I can't speak to the exact scenario that you listed, but it does seem
plausible that XEmacs would try to write to a subprocess, the subprocess
exits for whatever reason, and XEmacs doesn't handle the cleanup
properly.
I have a backtrace for the exact scenario. I meant to put it on the
tracker for posterity (and because there's a related layering issue
earlier pointed out by Jan Vroonhof), but haven't done so yet.

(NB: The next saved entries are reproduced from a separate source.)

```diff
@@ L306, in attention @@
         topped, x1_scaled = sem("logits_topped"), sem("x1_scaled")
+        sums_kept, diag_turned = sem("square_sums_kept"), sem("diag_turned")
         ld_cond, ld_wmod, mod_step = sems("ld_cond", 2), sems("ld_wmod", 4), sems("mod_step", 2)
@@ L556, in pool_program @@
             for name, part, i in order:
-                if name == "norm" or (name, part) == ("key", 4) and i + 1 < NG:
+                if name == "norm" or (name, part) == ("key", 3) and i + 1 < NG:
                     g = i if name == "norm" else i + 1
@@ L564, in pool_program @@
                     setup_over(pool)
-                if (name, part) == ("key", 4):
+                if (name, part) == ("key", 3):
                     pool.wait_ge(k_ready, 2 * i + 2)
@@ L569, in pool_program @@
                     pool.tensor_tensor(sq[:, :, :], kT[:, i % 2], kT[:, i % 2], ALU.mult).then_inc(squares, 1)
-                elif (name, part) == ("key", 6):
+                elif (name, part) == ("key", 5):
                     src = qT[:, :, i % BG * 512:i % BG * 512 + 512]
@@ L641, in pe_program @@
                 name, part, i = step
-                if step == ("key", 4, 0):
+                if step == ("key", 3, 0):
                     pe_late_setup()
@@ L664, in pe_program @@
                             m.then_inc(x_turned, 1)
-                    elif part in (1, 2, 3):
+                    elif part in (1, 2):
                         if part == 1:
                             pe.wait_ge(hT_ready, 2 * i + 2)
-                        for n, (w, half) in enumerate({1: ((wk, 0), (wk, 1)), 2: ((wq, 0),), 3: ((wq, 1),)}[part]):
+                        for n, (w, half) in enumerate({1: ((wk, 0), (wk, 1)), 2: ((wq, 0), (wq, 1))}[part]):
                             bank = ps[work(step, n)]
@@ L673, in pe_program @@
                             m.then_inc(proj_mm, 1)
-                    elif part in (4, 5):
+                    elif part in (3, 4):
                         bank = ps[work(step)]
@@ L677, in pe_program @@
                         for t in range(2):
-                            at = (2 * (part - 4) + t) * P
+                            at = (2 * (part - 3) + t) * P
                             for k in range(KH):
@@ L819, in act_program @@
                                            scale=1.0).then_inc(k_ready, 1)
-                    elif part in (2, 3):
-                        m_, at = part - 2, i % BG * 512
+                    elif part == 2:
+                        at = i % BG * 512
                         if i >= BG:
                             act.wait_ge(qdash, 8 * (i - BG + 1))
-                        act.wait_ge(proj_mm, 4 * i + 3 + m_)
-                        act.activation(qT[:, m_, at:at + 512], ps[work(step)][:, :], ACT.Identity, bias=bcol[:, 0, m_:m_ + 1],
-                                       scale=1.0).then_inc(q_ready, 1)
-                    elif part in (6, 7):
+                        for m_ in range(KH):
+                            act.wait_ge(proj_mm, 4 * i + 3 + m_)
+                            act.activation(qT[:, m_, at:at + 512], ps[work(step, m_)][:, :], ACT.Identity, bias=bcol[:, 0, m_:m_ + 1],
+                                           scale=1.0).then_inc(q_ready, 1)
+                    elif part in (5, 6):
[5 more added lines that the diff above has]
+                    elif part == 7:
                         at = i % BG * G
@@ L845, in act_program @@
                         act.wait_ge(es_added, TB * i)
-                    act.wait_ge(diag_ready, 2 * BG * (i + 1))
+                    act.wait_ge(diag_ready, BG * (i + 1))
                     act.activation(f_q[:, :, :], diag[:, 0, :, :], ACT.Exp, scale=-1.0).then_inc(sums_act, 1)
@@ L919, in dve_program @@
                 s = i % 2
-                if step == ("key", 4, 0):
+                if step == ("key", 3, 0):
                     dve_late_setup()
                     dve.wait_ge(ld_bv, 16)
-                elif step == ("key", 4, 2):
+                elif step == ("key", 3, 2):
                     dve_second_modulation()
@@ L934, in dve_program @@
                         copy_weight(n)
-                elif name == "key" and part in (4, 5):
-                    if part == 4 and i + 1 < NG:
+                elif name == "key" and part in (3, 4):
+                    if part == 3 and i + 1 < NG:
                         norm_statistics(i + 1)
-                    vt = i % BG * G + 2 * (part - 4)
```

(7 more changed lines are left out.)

> I would like to do the signal(2) dance in the relevant Lstream
> implementation (filedesc), but it doesn't know about pipes and
> processes, only about FDs. Is it worth creating a pipe-specific
> variant of the filedesc Lstream?
I wonder what select(2) does if the other end of the pipe has gone
away. That might be a way for the Lstream code to tell whether it
should try to write to the fd.
On Mac OS X it returns EBADF. Thanks for the suggestion, I will
investigate. As you say this is probably not worth it here because it
doesn't fix the race condition, but it might be useful.
On the other hand, even if that worked, there'd still a very
small
window between the select() call and the write(), where the process
could go away. So maybe it's better to just ignore SIGPIPE. On Unixy
systems, the write(2) call will still fail; you just won't get the
signal.
Of course, we don't want to ignore SIGPIPE, because we need to clean
up our end of the pipe, and the XEmacs structures associated with it.
But we already have the necessary mechanism in place, the question
here is how to connect it without race conditions.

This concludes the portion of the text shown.